I’ve been an advocate of Red Garden since the first episode, but until this past weekend I hadn’t seen beyond episode three. Red Garden isn’t easy to watch – if the characters aren’t paralysing my brain with screaming, tearful grief, they start singing instead. I like that the show is trying something different with the insert songs, but put simply, it doesn’t sound good, it feels awkward and out of place.
Regrettably the horror element is fairly dull too – the episodic monsters are just bland zombies, minus the gore. The girls fight them off with wooden sticks and baseball bats; what happened to the samurai swords? This is Japan after all. We want severed limbs, decapitations, blood squirting from major veins, all that good stuff. If GANTZ has three good things going for it, it is imaginative monsters, big guns and exploding heads. Red Garden could be cooler with a little bit more of the old ultra-violence.

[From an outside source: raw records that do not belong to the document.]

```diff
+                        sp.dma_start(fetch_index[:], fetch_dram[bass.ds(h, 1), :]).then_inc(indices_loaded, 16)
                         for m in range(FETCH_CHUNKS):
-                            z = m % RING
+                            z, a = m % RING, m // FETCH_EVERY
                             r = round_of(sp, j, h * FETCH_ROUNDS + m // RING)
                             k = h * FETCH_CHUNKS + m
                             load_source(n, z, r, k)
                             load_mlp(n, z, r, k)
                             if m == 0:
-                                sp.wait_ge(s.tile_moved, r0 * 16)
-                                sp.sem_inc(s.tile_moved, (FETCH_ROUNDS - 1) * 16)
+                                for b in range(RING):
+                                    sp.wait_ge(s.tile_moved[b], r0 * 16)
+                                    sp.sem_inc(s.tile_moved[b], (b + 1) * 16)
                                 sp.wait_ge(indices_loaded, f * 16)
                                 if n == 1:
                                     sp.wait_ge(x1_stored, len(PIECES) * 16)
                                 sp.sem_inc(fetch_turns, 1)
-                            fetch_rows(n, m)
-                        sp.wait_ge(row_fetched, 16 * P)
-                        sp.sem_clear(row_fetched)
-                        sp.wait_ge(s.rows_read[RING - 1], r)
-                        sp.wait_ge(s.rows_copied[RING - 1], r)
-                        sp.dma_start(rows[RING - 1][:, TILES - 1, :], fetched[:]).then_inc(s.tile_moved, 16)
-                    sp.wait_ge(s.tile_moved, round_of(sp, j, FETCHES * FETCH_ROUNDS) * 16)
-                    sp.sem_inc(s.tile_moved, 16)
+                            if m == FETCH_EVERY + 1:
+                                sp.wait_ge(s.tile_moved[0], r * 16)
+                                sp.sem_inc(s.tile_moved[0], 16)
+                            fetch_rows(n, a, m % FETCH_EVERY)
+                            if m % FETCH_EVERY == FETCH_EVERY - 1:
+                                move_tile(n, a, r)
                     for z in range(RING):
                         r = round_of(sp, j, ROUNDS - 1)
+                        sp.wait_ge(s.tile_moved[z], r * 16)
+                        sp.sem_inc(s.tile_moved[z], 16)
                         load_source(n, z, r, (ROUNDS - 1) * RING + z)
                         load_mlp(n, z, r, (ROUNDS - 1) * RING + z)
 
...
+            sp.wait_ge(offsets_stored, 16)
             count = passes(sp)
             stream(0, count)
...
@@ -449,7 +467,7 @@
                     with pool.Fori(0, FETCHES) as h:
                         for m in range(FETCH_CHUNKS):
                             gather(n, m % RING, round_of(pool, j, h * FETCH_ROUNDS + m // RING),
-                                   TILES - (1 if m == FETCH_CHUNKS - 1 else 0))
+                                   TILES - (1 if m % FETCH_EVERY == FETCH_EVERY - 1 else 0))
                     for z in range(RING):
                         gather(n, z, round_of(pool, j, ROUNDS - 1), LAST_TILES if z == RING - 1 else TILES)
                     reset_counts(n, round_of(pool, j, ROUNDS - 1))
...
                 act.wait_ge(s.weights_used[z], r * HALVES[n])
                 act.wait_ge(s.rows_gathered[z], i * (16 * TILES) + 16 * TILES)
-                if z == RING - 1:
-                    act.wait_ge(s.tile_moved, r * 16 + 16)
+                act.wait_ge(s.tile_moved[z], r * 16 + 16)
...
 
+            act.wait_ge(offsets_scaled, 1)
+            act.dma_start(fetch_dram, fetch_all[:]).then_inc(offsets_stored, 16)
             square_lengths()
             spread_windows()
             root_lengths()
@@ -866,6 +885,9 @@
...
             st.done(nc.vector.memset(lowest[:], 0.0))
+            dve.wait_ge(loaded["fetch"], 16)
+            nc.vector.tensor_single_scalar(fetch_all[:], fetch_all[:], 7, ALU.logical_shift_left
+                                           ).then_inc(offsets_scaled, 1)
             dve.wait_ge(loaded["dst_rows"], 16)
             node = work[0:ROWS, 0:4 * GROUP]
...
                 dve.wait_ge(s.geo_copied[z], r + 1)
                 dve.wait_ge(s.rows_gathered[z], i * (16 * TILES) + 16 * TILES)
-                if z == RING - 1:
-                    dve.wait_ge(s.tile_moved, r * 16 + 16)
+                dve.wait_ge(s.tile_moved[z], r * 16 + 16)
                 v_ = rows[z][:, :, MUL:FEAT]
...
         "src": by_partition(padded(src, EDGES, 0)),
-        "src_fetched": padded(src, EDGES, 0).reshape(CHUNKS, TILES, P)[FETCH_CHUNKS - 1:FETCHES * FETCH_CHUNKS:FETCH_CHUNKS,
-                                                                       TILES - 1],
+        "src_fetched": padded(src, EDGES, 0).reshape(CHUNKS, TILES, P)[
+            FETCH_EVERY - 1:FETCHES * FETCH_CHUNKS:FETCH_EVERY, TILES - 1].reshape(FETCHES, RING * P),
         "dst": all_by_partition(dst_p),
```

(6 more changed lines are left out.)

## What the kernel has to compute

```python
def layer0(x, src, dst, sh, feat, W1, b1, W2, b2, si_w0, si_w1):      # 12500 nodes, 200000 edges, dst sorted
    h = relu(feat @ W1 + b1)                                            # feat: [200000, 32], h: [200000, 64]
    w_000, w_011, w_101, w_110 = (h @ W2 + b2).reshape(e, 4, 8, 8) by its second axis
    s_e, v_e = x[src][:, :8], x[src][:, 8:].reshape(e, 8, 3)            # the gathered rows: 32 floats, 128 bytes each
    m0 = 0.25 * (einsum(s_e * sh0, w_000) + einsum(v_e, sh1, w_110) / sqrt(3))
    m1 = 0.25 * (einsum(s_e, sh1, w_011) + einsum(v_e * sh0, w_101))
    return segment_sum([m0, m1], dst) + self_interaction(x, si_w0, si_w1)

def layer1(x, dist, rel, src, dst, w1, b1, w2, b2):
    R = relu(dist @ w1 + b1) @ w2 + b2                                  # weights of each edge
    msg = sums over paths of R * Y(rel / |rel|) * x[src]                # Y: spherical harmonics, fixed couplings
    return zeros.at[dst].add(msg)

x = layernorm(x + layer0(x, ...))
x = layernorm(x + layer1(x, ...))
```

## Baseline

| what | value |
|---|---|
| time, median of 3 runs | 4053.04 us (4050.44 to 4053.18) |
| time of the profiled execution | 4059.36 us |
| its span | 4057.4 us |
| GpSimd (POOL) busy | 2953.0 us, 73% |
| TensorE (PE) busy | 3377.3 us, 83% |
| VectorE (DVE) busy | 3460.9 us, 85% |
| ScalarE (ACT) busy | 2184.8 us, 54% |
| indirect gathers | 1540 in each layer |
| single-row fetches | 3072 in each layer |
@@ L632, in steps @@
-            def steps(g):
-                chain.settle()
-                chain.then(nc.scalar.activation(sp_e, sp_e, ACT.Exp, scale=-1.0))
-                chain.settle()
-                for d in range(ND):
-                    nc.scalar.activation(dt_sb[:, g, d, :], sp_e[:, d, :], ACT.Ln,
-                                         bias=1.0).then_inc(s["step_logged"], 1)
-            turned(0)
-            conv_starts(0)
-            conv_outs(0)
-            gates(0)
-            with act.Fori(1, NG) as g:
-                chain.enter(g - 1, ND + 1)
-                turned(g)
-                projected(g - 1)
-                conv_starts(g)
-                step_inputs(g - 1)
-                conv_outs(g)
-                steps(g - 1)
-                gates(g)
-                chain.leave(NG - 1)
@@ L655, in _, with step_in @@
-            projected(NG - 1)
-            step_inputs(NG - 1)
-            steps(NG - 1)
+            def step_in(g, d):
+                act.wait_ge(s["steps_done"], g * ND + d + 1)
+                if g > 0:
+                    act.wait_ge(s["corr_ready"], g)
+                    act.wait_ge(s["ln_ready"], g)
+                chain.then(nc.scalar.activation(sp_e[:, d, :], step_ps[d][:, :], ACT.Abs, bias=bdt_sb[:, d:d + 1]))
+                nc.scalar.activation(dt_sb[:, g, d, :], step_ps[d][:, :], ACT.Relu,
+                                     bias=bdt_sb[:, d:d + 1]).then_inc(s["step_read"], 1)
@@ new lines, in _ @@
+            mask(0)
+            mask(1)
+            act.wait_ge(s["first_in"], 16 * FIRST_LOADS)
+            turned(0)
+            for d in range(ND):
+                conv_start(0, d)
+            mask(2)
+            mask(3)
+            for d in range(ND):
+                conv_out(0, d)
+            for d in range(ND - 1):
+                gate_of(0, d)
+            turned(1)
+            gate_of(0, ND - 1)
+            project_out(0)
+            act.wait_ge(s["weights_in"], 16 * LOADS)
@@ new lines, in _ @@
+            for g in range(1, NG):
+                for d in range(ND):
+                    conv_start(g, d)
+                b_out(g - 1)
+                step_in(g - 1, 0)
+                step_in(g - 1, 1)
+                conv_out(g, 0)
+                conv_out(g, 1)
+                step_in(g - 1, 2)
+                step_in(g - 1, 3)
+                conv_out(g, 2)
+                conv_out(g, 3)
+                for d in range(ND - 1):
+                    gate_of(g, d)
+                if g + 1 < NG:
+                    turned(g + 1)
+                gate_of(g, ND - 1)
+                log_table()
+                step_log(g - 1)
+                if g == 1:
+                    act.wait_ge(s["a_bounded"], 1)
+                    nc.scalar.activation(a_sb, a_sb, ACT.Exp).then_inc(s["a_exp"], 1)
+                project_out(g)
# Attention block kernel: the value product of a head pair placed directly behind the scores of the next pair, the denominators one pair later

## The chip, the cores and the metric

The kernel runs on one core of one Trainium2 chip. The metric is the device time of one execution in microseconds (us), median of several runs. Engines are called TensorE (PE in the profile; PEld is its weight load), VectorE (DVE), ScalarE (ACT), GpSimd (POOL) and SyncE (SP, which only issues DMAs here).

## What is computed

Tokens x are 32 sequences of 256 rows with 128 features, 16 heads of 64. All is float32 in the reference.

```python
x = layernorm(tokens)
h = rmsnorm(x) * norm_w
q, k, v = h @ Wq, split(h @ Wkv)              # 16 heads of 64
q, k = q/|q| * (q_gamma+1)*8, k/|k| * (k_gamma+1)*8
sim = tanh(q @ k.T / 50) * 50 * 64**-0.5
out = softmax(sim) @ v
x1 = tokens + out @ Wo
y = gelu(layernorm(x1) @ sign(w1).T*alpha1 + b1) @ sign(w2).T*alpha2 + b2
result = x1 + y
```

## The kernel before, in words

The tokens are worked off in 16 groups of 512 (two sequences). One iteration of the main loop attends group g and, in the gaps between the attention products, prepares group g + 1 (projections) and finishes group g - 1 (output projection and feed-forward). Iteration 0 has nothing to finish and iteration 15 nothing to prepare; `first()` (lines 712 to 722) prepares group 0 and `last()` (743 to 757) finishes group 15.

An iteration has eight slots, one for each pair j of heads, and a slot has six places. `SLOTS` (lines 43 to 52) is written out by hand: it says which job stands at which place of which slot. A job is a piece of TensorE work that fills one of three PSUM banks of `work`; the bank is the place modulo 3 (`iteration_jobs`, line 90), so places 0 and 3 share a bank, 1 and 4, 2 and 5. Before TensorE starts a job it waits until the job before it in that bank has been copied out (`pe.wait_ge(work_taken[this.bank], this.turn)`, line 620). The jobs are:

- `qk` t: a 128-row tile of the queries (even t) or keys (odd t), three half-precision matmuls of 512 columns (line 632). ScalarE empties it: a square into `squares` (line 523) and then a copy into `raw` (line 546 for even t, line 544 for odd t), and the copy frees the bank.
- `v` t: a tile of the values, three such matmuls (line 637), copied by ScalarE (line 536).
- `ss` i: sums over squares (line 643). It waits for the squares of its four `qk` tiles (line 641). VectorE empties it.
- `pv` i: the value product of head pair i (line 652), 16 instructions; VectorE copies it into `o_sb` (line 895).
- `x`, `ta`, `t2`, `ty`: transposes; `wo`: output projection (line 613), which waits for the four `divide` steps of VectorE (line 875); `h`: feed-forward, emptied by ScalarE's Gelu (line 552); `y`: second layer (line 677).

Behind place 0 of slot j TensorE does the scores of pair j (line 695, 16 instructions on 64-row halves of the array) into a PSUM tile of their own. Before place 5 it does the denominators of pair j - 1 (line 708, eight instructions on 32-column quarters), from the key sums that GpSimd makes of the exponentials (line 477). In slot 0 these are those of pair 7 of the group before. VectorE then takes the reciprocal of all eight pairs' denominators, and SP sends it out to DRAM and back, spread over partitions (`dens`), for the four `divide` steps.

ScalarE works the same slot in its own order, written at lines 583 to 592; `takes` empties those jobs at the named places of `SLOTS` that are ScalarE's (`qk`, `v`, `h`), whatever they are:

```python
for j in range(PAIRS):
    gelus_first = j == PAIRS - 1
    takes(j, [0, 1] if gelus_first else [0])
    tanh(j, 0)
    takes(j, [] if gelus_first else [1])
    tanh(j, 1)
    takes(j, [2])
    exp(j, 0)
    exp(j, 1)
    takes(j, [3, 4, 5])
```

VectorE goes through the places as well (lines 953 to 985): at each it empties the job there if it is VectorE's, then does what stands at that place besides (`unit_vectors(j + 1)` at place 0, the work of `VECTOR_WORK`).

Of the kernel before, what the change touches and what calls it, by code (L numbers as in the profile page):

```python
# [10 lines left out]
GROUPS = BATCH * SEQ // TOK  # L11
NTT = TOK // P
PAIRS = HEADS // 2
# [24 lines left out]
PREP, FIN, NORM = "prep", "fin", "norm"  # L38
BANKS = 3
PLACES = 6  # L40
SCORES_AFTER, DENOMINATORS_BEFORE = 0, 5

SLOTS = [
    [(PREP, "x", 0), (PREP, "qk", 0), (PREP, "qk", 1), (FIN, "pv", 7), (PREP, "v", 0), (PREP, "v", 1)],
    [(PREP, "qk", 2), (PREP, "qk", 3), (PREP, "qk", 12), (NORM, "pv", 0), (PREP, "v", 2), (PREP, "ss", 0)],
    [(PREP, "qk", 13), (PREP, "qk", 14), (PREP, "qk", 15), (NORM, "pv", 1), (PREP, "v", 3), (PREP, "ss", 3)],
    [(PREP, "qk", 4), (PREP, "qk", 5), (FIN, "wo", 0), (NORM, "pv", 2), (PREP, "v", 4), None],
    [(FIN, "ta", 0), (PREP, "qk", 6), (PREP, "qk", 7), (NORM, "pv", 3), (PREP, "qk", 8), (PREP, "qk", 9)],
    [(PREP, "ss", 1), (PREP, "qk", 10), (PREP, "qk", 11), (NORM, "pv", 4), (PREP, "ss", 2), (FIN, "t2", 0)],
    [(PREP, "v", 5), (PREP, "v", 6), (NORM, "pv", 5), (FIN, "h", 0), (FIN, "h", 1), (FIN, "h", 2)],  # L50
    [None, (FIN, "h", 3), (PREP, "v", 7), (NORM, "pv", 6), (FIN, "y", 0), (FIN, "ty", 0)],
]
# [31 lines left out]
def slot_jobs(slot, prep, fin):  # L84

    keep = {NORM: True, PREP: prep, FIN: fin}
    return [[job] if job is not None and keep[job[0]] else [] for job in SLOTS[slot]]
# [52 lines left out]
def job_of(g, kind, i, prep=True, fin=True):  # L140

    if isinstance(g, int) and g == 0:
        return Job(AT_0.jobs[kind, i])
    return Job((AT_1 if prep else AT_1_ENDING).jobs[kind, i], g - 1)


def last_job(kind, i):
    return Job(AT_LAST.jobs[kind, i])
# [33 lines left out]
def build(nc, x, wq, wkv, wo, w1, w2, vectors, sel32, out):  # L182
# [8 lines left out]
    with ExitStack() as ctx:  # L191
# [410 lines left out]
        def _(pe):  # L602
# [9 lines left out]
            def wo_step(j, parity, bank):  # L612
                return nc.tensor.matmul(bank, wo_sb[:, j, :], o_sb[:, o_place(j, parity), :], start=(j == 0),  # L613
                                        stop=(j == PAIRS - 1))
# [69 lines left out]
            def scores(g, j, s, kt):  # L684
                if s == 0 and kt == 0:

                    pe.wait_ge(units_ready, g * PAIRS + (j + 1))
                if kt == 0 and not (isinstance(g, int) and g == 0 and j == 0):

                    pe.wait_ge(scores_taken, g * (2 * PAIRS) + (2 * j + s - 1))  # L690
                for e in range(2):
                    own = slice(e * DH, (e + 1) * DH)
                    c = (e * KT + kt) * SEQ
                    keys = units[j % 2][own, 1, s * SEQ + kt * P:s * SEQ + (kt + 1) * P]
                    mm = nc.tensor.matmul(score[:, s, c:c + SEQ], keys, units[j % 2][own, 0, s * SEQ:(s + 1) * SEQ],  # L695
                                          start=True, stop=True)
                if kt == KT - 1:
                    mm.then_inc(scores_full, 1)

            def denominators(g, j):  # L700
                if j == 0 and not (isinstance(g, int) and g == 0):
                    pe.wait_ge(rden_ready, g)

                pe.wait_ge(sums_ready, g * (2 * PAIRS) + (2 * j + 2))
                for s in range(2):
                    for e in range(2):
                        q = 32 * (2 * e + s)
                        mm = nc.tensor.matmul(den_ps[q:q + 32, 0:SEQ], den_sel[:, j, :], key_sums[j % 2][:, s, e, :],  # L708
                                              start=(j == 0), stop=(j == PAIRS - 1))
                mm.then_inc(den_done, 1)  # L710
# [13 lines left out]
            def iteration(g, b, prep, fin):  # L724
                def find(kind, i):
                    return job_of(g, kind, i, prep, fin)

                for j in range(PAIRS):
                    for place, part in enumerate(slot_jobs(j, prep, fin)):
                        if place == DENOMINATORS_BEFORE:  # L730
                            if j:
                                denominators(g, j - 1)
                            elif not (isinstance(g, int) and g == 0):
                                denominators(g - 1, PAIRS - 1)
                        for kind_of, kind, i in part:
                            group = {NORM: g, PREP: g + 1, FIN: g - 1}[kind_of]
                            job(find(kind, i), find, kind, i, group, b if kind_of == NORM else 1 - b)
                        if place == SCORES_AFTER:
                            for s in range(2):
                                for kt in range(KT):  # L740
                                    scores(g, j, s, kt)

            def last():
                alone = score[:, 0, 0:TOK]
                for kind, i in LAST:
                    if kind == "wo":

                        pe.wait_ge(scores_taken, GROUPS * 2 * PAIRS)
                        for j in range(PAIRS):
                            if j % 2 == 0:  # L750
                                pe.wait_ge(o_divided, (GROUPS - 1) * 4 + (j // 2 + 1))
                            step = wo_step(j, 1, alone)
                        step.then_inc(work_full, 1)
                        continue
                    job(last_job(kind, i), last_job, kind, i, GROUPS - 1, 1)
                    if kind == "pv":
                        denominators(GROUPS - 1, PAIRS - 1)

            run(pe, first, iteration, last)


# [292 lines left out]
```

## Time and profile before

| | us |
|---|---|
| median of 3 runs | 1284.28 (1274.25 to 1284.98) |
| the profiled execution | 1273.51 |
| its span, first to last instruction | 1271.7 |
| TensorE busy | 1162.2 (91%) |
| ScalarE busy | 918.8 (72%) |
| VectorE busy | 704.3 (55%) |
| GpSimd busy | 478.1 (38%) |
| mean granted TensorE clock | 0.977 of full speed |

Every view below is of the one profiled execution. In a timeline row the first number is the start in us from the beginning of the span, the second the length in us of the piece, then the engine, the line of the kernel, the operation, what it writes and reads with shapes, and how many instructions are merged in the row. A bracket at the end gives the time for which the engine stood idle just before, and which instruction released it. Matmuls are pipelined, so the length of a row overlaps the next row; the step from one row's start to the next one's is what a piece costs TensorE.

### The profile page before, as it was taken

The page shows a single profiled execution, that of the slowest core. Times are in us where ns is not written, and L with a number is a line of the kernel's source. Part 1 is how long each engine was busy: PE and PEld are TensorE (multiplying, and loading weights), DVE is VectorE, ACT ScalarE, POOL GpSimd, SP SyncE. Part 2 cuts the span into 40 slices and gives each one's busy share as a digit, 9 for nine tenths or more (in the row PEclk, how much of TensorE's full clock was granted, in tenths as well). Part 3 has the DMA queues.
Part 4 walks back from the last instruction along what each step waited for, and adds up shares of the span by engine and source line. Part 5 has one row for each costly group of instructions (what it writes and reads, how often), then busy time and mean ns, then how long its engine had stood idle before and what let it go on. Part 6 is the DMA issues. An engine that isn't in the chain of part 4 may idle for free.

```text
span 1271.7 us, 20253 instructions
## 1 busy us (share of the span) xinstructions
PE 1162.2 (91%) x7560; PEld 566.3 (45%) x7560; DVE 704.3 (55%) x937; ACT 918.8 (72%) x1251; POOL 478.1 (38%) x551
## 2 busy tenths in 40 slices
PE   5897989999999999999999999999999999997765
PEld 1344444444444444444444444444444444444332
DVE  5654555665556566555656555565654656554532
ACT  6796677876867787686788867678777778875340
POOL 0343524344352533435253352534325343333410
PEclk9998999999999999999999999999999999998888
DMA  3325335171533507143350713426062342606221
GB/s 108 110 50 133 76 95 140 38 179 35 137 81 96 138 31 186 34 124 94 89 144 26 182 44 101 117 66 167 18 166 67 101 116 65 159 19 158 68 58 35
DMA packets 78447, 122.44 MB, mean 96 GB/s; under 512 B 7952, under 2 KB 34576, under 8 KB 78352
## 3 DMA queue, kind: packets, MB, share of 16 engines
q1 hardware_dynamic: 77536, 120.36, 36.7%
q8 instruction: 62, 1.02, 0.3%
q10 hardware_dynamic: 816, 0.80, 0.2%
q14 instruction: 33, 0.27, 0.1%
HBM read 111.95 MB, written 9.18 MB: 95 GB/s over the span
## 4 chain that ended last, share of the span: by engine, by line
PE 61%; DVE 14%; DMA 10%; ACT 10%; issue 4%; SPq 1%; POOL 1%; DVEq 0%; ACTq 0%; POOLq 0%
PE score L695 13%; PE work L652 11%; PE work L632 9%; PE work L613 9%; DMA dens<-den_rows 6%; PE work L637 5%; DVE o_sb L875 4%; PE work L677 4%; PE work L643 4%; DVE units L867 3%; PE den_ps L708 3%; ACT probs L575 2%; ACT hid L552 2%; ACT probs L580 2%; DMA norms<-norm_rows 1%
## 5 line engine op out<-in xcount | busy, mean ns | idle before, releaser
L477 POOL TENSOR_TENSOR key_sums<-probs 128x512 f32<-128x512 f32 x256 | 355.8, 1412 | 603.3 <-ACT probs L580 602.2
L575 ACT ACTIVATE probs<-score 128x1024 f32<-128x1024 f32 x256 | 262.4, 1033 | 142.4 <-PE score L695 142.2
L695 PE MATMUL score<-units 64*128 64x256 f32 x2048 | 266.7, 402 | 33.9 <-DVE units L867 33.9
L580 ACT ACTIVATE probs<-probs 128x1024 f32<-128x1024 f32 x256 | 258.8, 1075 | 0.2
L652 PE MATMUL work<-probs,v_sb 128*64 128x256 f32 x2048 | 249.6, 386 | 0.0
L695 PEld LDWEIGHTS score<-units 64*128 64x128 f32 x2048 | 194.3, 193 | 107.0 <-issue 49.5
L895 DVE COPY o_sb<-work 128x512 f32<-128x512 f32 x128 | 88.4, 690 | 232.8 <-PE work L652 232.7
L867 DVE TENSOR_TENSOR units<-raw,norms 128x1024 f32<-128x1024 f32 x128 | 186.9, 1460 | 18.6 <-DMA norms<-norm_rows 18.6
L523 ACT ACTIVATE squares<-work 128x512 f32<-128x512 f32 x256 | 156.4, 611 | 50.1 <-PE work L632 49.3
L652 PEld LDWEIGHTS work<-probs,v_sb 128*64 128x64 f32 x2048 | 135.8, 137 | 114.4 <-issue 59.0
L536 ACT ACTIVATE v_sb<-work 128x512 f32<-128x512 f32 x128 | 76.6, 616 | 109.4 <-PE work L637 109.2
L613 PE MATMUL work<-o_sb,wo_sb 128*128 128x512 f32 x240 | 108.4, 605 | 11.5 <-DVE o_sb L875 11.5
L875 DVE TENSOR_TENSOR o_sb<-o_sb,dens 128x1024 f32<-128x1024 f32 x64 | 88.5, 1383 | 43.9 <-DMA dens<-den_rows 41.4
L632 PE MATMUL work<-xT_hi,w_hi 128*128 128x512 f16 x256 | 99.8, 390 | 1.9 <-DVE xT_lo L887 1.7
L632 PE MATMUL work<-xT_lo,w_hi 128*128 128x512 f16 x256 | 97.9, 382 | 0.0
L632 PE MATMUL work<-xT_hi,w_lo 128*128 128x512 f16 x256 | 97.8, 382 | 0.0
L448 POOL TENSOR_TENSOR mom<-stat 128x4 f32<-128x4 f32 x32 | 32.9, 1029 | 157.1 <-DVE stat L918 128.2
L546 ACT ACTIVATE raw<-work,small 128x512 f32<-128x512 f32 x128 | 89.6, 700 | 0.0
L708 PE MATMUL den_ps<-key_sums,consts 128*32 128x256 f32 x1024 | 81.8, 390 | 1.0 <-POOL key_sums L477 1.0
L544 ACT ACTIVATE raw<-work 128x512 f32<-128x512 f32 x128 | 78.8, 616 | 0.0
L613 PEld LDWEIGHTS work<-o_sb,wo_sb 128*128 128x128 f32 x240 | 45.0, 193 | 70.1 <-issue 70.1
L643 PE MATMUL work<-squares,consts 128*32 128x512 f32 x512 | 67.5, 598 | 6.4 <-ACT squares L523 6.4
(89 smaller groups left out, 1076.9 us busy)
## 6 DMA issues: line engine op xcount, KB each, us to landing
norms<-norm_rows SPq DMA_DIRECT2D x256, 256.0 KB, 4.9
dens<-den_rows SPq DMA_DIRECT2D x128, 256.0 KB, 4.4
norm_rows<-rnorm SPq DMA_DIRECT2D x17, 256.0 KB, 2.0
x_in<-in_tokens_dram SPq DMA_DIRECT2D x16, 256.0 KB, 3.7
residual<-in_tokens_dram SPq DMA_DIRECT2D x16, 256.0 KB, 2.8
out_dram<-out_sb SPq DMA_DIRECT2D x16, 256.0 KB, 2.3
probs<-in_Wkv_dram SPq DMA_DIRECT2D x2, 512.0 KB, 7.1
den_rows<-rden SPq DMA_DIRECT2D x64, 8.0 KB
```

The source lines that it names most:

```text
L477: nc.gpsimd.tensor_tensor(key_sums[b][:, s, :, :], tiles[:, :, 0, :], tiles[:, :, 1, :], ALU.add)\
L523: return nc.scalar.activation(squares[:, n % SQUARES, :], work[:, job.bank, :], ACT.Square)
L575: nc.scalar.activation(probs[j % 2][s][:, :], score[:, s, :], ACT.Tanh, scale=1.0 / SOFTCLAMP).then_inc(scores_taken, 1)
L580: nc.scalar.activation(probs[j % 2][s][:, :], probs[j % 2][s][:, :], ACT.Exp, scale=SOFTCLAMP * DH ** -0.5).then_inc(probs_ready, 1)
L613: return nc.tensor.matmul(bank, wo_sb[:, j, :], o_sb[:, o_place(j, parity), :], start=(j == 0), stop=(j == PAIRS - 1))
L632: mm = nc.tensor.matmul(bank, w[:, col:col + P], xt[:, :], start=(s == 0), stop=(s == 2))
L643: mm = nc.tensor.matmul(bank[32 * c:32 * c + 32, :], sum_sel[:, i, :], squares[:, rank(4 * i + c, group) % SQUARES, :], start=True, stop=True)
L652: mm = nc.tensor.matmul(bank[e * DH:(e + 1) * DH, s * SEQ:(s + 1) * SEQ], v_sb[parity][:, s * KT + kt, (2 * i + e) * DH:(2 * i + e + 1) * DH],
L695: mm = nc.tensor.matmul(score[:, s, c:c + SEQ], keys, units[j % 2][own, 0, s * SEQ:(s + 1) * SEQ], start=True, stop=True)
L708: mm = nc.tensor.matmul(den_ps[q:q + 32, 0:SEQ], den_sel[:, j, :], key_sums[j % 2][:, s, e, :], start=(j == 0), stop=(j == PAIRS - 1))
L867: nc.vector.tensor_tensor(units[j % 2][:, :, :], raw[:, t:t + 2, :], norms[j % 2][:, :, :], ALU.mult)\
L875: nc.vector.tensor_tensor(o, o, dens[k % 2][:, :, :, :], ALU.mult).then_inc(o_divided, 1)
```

That said I’ve now caught all the way up to episode 12. I’m watching for bald sensation Dr. Bender (nice name), only kidding – but the characters, and especially the four central girls, are interesting personalities showing some important social development. Kate was hopelessly isolated by her own perfection, Rachel consumed by a superficial life of fashion and parties, Claire needlessly pushing others away to prove she can live on her own terms and Rose was locked down by a broken home. In each of their own ways they were lonely and ironically, only in death have they found the true friendship they so desperately needed. Their apparent misfortune has become an escape from the prison of their regular lives. To see them change over the first half of the series has been a worthwhile journey, sometimes hard-going and slow, but none the less heart warming. The real test will be when they have to choose whether or not to return to their old bodies. Red Garden excels outside of the horror angle, and is just much more riveting as character drama. The character designs are still as beautiful as ever (I love how they change costume from episode to episode too, every episode is refreshingly different; this is a rare thing for a viewer as entrenched in Naruto style same-clothes-every-day-every-year as myself).
So despite the singing sucking, the horror being dull, Red Garden is proving itself a brazen, involving character drama. And the yuri fans have GRACE.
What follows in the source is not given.